The Bourne Legacy
Legacy is a lackluster, pining disappointment – an overcomplicated meandering plot, uninspired action sequences and lack of Bourne does more harm than good and results in a half-hearted effort to reignite a franchise that, while you ask, was perfectly fine before you came along, thank you very much.
Missing all they key elements that made the original Bourne series so enthralling – director Paul Greengrass, source material from Robert Ludlum and, of course, Matt Damon’s Jason Bourne himself – makes The Bourne Legacy not just a franchise low, but an unbecoming epitaph that doesn’t deserve the space on the same page.
During (and in the wake of) Jason Bourne’s exposing of the CIA’s secret operations Treadstone and Blackbriar, wherein the agency secretly and effectively created brutal killing machines a lá Bourne, one of eight other members Aaron Cross (Jeremy Renner) is forced to go on the run when the fellas at the top of the food chain – including a moody Edward Norton as Colonel Eric Byer – decide to burn the entire program to the ground to avoid having to answer questions when it all goes public. The chain of events that Damon’s Bourne started seems to end at Cross’ feet, and they quickly pick up pace as the CIA fumble about trying to shut him down.
The first big mistake of the story – which is, by all accounts, a calamity of such magnitude that words are unable to do justice – is to stem the entire skillset of the children of Treadstone and Blackbriar to a series of drug experiments to enhance the agents both physically and mentally. Rachel Weisz’s Dr Shearing is one such scientist and, like Cross, is a lone survivor of her clan, so naturally they collide to flee together. In one of the many lulls, Aaron explains that he was only ever a member of the militia because his commanding officer added the twelve IQ points necessary for him to qualify; since Ludlum’s shun and Greengrass and Damon’s departure, the team behind the franchise have clearly all been deducted their combined IQ to match the lead. To attribute all of Cross’ skills to a chemical experiment – and, by extension, Bourne’s – turns the whole series into a superhero story and effortlessly rips apart all the admiration and awe that we were accustomed to.
The brain left, but what of the brawn? Action sequences are sporadic and far between; the few that occur in the buildup are much too short while a climactic foot/car/motorbike chase feels far too long. Cross seems never in any real threat (and therefore this affects Shearing) so the buildup of tension is short and ineffective, and the extensive dull dialogue – of which makes up around 120 of the 135-minute runtime – is complicated and unnecessary.

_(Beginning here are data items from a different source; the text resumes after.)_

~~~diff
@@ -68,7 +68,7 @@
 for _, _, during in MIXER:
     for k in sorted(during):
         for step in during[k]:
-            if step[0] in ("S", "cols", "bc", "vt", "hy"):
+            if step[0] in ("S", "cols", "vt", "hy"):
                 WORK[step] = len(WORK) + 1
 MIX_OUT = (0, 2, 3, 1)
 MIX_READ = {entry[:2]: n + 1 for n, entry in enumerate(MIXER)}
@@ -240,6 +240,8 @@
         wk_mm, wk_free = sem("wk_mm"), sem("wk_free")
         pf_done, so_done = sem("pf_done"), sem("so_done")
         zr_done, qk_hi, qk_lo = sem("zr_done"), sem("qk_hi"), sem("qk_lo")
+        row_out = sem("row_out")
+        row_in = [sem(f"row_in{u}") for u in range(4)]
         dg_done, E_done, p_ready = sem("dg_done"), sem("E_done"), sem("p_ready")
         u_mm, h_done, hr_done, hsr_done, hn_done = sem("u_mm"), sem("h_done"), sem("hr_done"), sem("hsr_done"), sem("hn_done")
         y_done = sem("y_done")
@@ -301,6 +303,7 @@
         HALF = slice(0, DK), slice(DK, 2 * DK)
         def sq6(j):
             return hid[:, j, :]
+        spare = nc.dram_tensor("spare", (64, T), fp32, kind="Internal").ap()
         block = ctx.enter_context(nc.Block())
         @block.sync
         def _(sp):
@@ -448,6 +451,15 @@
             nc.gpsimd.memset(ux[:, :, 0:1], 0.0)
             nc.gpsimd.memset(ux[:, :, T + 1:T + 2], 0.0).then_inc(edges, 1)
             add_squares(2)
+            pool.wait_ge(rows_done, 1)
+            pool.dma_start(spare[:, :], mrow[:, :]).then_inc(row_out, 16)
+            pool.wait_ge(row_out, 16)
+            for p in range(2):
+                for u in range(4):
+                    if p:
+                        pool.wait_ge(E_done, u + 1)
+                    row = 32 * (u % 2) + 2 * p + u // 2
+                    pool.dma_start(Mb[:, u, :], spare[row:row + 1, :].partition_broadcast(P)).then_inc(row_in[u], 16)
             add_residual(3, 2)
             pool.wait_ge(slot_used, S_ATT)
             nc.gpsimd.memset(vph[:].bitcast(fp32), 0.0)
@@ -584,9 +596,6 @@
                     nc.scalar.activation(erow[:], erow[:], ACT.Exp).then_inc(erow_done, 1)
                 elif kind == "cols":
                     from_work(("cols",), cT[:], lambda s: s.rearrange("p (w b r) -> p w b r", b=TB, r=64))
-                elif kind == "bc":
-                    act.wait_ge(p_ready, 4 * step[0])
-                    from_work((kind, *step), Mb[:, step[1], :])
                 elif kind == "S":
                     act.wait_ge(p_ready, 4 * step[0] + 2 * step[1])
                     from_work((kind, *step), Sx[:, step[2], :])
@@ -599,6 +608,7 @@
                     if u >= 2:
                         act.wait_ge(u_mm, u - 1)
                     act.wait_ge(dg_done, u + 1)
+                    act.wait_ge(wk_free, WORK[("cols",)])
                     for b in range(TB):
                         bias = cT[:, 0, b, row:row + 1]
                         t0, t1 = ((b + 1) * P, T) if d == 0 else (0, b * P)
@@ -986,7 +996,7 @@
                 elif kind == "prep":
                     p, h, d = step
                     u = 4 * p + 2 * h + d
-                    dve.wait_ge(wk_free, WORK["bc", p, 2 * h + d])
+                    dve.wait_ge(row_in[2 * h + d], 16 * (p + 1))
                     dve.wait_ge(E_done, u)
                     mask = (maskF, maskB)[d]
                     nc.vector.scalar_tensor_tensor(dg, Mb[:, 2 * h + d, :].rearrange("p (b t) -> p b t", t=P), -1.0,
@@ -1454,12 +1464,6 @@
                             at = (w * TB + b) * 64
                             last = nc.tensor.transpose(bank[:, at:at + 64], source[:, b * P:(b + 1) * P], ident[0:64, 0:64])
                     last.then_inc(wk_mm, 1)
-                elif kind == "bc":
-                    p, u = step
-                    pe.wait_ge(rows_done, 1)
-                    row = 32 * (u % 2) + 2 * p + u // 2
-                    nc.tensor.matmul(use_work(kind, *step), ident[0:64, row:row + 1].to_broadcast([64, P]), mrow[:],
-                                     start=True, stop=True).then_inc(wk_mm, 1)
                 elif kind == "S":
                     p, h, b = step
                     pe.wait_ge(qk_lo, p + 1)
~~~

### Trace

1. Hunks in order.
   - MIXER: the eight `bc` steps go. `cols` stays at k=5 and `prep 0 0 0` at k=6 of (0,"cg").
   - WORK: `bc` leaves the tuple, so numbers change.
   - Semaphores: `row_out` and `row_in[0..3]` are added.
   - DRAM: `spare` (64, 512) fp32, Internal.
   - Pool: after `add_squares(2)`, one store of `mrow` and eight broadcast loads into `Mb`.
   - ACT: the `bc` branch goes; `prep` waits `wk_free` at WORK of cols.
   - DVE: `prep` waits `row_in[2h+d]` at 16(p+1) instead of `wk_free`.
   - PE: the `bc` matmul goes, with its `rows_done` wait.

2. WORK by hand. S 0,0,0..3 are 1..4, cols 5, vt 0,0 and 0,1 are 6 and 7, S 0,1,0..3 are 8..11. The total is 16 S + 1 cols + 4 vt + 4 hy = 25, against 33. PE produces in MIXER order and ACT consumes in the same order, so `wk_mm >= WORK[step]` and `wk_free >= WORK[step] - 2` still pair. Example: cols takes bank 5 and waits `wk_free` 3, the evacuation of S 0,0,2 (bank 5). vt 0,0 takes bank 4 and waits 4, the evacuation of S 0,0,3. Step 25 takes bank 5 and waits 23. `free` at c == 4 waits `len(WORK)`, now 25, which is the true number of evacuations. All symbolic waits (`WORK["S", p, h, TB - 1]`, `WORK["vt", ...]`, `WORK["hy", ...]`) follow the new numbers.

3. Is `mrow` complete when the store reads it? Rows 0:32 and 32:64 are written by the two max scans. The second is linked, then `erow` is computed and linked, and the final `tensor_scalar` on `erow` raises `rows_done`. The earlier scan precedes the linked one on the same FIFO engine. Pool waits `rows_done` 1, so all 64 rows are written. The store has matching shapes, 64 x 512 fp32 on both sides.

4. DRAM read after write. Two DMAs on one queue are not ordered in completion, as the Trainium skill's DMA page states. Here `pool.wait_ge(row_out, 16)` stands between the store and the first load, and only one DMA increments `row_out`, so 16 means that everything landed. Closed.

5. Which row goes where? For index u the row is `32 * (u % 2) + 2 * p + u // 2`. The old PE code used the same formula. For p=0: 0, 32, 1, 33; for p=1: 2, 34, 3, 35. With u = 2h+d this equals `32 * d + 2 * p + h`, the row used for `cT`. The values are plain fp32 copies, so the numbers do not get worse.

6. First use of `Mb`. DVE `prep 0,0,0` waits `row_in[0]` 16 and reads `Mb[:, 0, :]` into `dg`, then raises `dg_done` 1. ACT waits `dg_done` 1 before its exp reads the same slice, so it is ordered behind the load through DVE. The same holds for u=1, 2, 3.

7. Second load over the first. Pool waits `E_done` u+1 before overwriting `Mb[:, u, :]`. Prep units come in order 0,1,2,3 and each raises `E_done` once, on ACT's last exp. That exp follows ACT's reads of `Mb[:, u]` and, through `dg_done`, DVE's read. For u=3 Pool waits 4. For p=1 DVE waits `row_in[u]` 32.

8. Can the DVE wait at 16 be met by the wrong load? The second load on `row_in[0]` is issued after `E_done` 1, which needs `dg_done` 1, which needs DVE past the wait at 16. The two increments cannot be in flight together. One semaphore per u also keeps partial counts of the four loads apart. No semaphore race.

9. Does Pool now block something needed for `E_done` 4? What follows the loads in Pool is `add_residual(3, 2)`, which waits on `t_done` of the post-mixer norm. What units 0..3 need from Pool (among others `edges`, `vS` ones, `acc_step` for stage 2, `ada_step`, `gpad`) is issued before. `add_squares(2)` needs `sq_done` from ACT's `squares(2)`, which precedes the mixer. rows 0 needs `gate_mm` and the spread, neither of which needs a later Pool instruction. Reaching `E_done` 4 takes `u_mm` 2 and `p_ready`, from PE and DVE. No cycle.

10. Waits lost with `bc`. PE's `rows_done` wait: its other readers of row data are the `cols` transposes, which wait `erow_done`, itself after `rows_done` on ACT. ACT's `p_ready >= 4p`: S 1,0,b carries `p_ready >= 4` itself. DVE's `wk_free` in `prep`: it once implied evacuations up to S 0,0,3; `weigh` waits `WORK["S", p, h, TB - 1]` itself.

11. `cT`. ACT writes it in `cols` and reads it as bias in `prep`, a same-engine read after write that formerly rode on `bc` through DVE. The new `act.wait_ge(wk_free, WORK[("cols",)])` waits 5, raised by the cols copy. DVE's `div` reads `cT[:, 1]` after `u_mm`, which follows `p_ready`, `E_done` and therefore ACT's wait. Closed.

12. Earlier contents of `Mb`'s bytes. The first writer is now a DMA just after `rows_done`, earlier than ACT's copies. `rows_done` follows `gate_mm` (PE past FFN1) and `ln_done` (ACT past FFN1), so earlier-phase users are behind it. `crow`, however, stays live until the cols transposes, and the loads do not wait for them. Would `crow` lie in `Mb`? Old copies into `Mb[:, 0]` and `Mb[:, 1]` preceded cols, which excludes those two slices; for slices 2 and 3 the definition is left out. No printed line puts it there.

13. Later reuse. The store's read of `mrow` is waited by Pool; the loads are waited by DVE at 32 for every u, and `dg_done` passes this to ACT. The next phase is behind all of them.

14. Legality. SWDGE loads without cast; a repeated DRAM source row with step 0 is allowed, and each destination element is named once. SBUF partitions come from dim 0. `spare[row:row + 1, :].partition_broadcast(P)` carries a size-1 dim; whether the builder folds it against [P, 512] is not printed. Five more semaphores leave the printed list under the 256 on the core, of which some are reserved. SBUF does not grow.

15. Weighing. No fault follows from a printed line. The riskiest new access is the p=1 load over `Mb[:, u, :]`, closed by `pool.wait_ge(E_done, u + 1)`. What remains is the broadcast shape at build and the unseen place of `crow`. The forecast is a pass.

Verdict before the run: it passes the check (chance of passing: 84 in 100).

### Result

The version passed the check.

There are a few traces of the pre-Renner Bourne afloat in this effort however. The Greengrass shaky-cam is alive and well, and Moby’s strings once again cue the credits. But the necessary presence of Jason Bourne (and perhaps Matt Damon) is smudged throughout the film making Legacy seem like a jealous ex-girlfriend of Damon’s successful ex-boyfriend. Ineffectively tying in events from Ultimatum and mentioning Bourne constantly just digs a deeper grave for a film that desperately needs something extra and keeps reminding you of that fact.
Weisz does a fine but functional job, while Renner is likeable yet ultimately far too much like a superman to ever create any tension, never mind come close to the impact of his predecessor. In the end, Legacy is a lackluster, pining disappointment – an overcomplicated meandering plot, uninspired action sequences and lack of Bourne does more harm than good and results in a half-hearted effort to reignite a franchise that, while you ask, was perfectly fine before you came along, thank you very much.